For healthcare fund investors, higher costs and lower services to patients is good translating to higher profits . That does seem to be our model. I don't know if this is sustainable though.
 
Are there any highlights or data points you can share with us? Perhaps your own view and interpretation of the data or conclusions?

The average cost among our peer nations is about half what the US spends is the main highlight.

My belief is that medicine has become big business in the US and thus has powerful lobbying which keeps the business environment friendly toward the goal of making money. The AMA is complicit in this to a degree.

This anecdote I think illustrates the problem:

In France a colon-cancer screen consists of a poop smear test which costs less than $100. If it is positive, they do a colonoscopy. In the US colonoscopies are the standard test that is done, costing over $1000. The efficacy is about the same for the two methods, but the US way is very lucrative for GI docs so it continues to be pushed.
 
Are there any highlights or data points you can share with us? Perhaps your own view and interpretation of the data or conclusions?
I interpret the data two ways.

1. We as a society are influenced by food companies to eat a certain way based on cost (fast food co. are super cheap. So are processed foods in the grocery store) and convenience. Do we consider how "cheap" eggs, fresh peppers (and all fresh veggies, fresh fruit, greens really are? Eggs are .87 a dozen. That's 6 meals and if you add veggies and toast, you might pay $2.00/meal. But you have to prepare it. And you know what ingredients are in there.

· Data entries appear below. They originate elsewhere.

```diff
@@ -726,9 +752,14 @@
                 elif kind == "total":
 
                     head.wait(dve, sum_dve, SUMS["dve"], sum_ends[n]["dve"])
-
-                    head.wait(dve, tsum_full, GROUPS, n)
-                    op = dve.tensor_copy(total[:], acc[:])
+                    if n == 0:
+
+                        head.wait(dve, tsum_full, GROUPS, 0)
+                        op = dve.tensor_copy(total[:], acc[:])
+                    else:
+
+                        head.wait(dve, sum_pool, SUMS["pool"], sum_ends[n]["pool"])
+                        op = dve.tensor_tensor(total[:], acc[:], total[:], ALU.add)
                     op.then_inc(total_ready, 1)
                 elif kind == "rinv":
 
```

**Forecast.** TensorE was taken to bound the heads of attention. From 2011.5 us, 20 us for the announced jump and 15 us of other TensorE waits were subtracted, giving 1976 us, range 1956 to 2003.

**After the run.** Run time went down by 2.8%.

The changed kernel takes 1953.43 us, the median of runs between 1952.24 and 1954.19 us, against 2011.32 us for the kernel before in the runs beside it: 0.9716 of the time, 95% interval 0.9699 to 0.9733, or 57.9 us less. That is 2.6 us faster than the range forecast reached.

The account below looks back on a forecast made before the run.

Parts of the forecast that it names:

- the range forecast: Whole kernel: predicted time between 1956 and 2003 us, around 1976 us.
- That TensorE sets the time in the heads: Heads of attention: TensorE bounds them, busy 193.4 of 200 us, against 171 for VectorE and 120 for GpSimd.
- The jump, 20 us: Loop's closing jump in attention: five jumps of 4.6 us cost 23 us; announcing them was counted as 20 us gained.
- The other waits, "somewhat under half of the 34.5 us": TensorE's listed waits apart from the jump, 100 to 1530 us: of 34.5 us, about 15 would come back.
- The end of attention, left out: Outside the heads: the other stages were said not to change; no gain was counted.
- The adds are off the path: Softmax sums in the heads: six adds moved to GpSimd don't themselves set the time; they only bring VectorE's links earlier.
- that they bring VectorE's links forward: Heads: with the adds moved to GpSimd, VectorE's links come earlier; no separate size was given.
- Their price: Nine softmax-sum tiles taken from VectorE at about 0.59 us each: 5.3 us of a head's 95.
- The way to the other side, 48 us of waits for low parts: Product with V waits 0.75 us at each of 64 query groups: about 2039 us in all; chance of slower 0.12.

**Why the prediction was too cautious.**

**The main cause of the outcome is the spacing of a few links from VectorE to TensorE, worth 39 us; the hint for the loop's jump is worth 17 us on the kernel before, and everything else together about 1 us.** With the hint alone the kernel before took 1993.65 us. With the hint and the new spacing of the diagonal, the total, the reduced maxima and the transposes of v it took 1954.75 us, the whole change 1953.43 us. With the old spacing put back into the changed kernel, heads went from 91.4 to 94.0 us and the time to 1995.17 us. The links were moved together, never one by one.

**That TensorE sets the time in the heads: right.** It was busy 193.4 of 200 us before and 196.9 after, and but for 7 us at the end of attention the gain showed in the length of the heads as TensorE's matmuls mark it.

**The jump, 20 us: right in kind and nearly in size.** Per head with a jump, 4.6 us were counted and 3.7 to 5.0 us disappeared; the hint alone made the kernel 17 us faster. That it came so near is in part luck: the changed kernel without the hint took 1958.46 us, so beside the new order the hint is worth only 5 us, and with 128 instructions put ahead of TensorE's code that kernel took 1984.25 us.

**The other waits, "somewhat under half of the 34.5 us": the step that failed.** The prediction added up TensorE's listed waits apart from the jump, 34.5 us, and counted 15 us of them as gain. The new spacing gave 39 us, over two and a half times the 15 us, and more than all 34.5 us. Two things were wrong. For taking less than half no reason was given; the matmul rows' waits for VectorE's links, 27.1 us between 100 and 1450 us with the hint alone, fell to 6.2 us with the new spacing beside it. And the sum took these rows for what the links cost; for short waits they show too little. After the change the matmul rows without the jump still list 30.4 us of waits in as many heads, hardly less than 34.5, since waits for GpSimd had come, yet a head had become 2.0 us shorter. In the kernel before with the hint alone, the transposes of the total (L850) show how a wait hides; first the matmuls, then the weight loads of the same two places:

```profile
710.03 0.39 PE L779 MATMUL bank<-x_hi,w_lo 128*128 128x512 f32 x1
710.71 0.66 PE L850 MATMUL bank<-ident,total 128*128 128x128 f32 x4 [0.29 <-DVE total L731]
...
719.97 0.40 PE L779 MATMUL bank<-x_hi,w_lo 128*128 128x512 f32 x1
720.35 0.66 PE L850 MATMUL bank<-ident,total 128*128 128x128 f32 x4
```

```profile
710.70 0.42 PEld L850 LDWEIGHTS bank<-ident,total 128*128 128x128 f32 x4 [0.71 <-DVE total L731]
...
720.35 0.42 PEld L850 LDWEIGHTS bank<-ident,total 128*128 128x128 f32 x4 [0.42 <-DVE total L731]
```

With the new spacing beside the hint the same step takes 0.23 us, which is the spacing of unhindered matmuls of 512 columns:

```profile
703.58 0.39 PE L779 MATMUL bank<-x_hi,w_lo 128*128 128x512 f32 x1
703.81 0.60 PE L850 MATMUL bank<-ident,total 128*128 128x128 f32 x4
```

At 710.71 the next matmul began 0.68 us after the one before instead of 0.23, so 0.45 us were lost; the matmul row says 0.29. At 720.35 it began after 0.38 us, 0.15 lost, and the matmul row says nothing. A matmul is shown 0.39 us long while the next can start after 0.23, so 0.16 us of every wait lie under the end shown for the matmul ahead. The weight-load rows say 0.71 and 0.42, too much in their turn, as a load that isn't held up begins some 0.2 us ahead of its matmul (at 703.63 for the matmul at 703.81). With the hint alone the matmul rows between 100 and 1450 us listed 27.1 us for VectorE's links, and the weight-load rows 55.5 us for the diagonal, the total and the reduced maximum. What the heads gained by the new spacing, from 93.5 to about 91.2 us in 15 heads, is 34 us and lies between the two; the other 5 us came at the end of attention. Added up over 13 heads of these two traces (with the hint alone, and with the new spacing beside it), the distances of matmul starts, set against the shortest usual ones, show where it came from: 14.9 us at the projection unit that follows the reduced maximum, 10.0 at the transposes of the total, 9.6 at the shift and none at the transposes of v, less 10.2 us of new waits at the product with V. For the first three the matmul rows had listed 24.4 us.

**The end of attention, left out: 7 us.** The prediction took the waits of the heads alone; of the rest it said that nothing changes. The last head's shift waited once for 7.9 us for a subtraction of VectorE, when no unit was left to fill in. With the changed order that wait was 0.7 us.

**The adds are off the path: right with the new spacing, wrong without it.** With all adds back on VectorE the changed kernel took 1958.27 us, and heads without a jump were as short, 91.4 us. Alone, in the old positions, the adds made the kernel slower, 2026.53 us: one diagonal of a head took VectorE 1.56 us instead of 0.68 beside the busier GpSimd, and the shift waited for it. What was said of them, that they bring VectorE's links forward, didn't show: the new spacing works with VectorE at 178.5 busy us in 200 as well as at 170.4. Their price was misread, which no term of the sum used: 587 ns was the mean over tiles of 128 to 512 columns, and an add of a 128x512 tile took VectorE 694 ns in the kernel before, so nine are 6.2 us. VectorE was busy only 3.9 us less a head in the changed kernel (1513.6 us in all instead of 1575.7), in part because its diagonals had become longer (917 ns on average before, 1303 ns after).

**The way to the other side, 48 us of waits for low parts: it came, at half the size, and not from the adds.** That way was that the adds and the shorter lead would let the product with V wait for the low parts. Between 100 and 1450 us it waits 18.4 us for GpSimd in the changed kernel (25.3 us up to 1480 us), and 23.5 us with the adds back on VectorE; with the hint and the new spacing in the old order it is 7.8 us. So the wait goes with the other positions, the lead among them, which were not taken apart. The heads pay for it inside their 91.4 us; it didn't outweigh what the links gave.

2. Doctors are not trained in nutrition. Diabetes, cancer, heart disease are all related to nutrition. The labels on processed food gives a paragraph of ingredients no one can identify. We don't know what we're eating in processed foods.

And one more if I may, what is the difference in our HC system vs all the other countries?
 
I interpret the data two ways.

1. We as a society are influenced by food companies to eat a certain way based on cost (fast food co. are super cheap. So are processed foods in the grocery store) and convenience. Do we consider how "cheap" eggs, fresh peppers (and all fresh veggies, fresh fruit, greens really are? Eggs are .87 a dozen. That's 6 meals and if you add veggies and toast, you might pay $2.00/meal. But you have to prepare it. And you know what ingredients are in there.

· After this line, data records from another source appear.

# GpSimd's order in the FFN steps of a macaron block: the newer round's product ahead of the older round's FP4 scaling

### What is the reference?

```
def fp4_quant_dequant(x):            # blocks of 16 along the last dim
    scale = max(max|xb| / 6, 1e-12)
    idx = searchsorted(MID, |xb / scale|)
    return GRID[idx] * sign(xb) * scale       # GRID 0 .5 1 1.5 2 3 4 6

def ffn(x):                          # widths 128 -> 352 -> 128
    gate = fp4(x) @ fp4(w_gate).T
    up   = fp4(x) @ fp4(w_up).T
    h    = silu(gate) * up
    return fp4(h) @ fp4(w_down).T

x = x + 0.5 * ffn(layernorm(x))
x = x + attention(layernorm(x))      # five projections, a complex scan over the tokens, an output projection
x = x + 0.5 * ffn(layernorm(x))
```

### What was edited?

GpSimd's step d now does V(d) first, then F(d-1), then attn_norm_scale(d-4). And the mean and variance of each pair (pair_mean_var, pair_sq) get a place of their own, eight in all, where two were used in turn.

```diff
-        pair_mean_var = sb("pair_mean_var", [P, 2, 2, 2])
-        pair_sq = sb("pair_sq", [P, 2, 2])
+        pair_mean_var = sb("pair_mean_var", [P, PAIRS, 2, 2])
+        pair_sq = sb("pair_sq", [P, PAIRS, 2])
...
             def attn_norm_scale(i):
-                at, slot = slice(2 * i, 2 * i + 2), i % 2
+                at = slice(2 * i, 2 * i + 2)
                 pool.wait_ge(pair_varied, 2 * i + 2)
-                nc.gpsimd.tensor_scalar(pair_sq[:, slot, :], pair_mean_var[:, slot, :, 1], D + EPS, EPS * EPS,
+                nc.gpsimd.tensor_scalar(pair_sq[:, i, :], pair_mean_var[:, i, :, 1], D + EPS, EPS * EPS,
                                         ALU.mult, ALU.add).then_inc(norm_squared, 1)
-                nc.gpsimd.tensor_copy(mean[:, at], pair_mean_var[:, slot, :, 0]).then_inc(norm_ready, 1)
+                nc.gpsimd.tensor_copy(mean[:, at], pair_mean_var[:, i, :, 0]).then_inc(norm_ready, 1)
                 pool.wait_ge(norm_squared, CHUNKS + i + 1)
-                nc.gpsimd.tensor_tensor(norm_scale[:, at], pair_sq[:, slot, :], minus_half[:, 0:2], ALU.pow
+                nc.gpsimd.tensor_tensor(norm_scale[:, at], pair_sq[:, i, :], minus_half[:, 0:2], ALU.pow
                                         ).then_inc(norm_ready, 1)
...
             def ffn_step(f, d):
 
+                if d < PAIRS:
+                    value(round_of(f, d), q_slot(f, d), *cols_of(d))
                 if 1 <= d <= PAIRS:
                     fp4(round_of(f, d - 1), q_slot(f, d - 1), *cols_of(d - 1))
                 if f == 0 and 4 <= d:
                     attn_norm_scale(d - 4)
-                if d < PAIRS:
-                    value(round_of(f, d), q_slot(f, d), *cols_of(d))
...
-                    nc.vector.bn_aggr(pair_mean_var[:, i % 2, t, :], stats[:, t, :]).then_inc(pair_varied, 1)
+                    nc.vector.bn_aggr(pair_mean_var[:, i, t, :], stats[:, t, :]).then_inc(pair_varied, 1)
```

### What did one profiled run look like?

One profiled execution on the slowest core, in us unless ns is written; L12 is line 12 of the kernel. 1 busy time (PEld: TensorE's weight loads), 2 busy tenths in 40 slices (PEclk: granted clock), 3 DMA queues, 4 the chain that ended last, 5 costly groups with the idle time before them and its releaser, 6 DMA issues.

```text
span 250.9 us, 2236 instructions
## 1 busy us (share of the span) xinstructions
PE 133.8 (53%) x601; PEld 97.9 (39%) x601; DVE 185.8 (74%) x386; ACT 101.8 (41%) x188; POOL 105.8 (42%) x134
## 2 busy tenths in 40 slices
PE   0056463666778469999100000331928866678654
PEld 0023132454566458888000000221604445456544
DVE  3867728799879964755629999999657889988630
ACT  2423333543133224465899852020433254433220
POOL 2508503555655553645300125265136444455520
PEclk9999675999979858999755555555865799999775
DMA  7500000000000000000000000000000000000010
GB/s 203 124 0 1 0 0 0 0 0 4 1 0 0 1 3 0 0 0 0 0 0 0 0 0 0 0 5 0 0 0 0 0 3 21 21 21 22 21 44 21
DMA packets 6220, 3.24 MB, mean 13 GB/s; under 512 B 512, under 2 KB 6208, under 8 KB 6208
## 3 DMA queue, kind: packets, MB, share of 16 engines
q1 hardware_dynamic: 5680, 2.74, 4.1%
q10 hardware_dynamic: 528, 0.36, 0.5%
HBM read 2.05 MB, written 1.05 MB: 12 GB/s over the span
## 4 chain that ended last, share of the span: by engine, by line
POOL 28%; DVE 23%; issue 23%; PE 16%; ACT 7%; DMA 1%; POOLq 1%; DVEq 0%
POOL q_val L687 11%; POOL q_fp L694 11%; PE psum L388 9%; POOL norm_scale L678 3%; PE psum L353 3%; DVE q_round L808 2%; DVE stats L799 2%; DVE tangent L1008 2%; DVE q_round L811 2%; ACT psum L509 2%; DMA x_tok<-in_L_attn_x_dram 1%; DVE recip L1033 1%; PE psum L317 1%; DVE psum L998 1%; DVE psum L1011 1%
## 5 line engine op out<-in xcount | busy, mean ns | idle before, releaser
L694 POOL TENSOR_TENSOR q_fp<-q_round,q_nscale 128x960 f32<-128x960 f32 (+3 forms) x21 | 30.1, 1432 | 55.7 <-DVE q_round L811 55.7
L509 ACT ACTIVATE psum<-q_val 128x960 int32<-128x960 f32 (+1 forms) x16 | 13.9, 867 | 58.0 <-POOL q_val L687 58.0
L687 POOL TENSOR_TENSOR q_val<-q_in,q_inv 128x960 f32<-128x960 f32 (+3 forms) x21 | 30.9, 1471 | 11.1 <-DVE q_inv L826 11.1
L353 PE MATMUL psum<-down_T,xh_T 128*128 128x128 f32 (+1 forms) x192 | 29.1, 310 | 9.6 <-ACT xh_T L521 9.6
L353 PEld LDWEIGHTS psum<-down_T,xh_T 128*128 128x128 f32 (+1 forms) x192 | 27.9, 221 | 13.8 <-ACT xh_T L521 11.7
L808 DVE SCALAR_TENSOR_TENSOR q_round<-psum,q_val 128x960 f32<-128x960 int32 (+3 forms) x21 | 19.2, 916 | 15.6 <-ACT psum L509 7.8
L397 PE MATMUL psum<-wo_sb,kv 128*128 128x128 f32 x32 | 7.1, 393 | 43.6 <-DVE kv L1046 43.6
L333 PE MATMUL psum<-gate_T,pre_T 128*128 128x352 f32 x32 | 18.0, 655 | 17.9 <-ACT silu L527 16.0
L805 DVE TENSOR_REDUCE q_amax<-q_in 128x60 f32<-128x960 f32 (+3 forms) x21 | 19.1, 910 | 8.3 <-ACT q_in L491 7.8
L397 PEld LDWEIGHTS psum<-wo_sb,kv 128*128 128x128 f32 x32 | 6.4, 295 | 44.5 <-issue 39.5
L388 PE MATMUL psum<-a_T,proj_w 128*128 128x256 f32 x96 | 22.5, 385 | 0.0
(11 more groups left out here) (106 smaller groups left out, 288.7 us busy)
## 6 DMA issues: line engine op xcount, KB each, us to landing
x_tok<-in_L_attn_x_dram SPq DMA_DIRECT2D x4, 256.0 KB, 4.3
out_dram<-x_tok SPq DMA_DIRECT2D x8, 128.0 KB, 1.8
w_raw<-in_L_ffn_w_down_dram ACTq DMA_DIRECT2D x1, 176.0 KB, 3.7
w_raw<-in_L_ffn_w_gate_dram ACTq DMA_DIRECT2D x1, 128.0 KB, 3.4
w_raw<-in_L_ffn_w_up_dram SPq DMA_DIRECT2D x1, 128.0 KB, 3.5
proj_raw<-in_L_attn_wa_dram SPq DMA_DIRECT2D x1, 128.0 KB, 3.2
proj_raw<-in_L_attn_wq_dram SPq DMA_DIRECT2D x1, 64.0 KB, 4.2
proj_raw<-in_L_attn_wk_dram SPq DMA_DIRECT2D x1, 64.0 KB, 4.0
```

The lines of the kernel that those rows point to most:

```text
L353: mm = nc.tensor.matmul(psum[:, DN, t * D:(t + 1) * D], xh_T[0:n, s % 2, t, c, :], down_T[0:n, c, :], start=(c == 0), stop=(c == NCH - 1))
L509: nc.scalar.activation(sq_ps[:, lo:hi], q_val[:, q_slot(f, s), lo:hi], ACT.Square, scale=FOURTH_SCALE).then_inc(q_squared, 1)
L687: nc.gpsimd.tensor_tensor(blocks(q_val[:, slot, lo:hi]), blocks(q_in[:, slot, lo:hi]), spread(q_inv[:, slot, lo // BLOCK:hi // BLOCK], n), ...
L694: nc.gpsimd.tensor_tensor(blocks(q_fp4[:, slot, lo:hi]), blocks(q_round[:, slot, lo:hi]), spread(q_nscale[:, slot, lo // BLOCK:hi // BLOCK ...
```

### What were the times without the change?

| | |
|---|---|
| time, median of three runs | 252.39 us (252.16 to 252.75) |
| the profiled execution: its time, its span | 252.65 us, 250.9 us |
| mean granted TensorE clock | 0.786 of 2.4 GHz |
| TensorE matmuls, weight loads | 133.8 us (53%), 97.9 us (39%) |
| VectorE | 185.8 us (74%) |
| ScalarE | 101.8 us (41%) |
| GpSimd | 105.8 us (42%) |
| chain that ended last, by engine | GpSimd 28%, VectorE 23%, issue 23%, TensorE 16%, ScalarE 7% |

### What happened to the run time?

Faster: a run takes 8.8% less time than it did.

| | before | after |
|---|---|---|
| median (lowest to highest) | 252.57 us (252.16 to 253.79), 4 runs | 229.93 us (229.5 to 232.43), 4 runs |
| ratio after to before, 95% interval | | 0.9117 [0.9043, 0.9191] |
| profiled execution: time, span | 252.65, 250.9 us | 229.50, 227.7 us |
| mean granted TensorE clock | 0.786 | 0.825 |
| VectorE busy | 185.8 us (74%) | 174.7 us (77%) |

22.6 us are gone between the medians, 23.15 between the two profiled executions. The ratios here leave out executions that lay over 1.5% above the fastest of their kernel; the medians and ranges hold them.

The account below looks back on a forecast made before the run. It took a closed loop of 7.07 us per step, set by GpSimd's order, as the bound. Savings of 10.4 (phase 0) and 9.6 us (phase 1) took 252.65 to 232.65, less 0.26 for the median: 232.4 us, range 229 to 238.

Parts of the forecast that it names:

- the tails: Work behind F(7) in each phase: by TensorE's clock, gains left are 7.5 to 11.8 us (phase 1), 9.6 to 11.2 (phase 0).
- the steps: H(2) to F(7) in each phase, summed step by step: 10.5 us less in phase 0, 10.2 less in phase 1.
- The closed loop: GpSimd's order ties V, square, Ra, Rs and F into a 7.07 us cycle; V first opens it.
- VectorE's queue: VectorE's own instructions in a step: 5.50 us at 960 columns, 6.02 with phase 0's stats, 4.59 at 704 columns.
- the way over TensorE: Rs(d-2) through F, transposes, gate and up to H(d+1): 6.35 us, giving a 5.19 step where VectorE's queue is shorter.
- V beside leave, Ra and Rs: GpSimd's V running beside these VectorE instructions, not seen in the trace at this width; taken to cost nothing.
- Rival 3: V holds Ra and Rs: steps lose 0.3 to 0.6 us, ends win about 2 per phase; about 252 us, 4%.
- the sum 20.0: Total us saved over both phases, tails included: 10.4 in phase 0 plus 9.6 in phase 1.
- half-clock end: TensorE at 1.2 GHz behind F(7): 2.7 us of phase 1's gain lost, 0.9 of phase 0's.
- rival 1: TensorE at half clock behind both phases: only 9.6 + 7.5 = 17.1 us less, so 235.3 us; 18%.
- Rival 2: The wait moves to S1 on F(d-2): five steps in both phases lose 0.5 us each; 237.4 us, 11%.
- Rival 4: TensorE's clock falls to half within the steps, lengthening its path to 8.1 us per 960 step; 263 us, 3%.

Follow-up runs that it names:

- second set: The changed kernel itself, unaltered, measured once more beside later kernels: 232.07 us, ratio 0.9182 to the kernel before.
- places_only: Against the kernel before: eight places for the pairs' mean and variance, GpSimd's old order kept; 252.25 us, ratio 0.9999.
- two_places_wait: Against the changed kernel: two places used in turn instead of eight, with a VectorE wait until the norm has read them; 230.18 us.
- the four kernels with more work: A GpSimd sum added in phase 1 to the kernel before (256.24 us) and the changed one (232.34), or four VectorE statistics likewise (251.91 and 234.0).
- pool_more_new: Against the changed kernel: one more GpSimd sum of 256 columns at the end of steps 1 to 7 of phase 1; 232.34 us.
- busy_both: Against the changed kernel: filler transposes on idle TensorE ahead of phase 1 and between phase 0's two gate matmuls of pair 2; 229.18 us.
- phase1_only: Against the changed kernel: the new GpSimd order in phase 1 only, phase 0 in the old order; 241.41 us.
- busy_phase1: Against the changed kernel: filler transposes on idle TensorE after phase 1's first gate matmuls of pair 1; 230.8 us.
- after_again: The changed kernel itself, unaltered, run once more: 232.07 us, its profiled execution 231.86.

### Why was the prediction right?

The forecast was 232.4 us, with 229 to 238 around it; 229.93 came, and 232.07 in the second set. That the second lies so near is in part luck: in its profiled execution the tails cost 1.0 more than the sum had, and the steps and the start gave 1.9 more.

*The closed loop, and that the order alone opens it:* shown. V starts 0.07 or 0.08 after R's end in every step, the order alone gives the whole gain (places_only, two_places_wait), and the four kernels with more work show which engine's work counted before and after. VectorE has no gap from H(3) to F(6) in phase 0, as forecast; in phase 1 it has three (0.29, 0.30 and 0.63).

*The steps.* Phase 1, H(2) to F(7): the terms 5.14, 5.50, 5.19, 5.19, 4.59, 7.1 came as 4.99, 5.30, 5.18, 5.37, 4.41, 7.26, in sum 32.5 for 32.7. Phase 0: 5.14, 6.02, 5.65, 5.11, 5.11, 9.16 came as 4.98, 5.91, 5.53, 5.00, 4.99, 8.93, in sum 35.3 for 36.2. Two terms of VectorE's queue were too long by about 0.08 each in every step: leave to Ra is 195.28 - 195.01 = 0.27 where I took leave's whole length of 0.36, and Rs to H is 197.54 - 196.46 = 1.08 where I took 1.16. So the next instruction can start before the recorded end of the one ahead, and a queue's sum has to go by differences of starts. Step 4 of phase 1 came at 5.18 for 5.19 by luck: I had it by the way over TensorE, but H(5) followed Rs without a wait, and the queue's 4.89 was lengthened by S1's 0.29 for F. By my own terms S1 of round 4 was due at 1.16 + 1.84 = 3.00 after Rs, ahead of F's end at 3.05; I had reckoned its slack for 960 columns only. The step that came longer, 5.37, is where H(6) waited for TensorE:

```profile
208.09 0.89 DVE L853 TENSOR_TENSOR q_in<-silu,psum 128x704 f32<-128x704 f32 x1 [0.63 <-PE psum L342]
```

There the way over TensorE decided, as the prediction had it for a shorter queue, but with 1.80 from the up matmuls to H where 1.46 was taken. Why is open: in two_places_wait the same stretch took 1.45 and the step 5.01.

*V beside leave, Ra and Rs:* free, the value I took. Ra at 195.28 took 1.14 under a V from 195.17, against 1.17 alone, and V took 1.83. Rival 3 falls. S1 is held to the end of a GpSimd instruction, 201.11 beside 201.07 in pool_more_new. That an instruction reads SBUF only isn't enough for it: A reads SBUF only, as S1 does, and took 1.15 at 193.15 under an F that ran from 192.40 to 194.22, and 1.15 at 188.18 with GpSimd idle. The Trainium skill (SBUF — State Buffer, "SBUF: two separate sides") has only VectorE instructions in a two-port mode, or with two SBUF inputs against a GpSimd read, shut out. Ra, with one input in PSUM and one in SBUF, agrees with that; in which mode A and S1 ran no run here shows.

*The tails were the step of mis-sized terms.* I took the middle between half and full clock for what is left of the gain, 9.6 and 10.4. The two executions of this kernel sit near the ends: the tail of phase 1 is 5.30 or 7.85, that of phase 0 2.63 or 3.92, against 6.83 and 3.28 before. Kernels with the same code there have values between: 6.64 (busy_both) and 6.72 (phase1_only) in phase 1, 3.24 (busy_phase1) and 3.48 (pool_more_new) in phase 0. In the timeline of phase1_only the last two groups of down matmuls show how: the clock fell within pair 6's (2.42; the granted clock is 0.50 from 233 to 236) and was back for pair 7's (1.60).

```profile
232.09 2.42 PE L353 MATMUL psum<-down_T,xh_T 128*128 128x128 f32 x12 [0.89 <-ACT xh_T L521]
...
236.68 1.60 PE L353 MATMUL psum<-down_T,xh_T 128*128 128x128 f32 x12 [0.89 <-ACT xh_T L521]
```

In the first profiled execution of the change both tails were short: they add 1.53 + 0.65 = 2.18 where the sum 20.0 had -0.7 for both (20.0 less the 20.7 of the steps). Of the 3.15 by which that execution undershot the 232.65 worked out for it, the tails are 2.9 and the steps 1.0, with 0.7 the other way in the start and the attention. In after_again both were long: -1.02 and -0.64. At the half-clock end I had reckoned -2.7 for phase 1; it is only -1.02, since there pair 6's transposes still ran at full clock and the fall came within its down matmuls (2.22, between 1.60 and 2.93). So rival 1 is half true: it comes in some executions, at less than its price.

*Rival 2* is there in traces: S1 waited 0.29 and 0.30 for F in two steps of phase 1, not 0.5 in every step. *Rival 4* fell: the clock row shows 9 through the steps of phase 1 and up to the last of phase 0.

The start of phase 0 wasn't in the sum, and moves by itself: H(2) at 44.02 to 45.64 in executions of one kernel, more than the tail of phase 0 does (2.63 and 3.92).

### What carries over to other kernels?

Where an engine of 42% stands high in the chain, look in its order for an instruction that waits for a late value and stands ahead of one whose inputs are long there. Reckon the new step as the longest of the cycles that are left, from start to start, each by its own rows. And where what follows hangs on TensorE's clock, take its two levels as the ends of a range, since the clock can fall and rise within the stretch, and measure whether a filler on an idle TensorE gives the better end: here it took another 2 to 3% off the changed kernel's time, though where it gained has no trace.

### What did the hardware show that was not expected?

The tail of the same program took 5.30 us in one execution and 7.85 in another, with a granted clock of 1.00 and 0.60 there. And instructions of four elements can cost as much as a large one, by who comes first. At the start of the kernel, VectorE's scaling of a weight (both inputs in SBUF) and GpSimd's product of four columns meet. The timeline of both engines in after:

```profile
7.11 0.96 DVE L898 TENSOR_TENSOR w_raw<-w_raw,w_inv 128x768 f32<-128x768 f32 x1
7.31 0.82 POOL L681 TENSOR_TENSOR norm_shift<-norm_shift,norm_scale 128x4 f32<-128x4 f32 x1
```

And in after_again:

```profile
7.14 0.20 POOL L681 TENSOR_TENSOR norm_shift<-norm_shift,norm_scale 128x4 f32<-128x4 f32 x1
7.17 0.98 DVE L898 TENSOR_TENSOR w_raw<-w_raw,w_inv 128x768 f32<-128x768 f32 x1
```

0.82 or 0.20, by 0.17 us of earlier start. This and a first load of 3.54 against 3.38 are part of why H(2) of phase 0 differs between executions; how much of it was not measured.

2. Doctors are not trained in nutrition. Diabetes, cancer, heart disease are all related to nutrition. The labels on processed food gives a paragraph of ingredients no one can identify. We don't know what we're eating in processed foods.

And one more if I may, what is the difference in our HC system vs all the other countries?

The article is all about cost, nothing in there comparing illness and diseases among the countries, so jumping to the conclusion that America is sicker is a bit of a big leap I think.
 
The article is all about cost, nothing in there comparing illness and diseases among the countries, so jumping to the conclusion that America is sicker is a bit of a big leap I think.
So you are saying, the cost of being healthy has nothing to do with the cost of HC? It's my understanding the cost of our healthcare has something to do with a pool of healthy people to offset the expense of sick people.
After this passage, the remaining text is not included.